Naphthoquinones from Catalpa bungei “Jinsi” as potent antiproliferation agents inducing DNA damage

Structure-guided isolation of a CH 2 Cl 2 -soluble fraction of the heartwood of Catalpa bungei “Jinsi” provided two new naphthoquinones, 9-hydroxy-4-oxo- α -lapachone ( 1 ) and 6-hydroxy-4-oxo- α -lapachone ( 2 ), together with three undescribed ones ( 3 – 5 ) and six known ones ( 6 – 11 ). The structures were elucidated on the basis of spectroscopic methods including electronic circular dichroism calculation.

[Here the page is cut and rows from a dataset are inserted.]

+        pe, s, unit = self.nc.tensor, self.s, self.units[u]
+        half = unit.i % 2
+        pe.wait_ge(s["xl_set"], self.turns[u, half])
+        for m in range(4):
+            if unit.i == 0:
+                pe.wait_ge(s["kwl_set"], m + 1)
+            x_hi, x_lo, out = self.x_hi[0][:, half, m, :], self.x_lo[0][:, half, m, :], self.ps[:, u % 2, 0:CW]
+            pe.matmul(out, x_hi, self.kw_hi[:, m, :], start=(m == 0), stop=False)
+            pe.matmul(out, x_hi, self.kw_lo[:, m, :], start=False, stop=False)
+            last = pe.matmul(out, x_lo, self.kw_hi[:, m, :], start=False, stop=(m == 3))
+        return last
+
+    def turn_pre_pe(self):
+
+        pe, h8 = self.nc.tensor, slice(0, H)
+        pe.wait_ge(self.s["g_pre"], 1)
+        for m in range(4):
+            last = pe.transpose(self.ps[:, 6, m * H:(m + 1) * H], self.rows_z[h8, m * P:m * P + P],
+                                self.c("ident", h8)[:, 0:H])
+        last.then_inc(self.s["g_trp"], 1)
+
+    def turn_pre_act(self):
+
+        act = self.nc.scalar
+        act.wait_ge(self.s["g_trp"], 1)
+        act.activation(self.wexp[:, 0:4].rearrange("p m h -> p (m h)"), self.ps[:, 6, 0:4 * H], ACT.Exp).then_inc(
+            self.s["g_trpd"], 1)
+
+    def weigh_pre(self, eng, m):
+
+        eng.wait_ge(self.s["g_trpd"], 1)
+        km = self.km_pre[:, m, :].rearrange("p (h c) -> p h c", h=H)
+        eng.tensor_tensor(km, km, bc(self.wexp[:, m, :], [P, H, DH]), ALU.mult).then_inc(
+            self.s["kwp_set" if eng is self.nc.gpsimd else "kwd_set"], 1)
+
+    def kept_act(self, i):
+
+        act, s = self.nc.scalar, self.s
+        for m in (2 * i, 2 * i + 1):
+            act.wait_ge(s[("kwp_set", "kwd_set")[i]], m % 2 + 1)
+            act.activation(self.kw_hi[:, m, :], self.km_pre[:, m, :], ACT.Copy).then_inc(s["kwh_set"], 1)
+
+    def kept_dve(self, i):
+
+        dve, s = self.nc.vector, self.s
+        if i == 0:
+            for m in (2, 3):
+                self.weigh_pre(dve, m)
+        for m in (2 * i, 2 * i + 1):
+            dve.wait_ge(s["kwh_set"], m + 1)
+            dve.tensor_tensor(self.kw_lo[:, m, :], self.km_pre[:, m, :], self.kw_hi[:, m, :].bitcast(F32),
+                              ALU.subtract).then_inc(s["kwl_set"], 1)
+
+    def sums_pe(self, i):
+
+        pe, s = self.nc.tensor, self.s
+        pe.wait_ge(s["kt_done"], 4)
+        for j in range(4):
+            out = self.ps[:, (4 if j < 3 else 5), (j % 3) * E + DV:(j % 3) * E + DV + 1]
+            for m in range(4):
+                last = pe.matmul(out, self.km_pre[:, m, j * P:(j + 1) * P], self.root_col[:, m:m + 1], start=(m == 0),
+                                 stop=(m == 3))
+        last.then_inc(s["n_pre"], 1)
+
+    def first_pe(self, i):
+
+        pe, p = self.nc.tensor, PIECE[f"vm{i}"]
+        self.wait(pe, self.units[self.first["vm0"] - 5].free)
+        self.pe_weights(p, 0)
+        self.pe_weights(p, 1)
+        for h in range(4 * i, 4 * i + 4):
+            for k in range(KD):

The antiproliferative effects of these isolates were evaluated in human breast adenocarcinoma cells MCF7. (4 R )-4,9-dihydroxy- α -lapachone ( 5 ) and (4 S )-4,9-dihydroxy- α -lapachone ( 6 ) exhibited the significant activities with IC 50 values of 2.19 and 2.41 μM, respectively. The structure-activity relationship of 1 – 11 in the antiproliferative assay was then discussed. The most potent 5 and 6 were found to induce cell arrest in G1 phage through DNA damage. The findings provided some valuable insights for the discovery and structural modification of α -lapachone as antiproliferative lead compounds against human breast adenocarcinoma cells.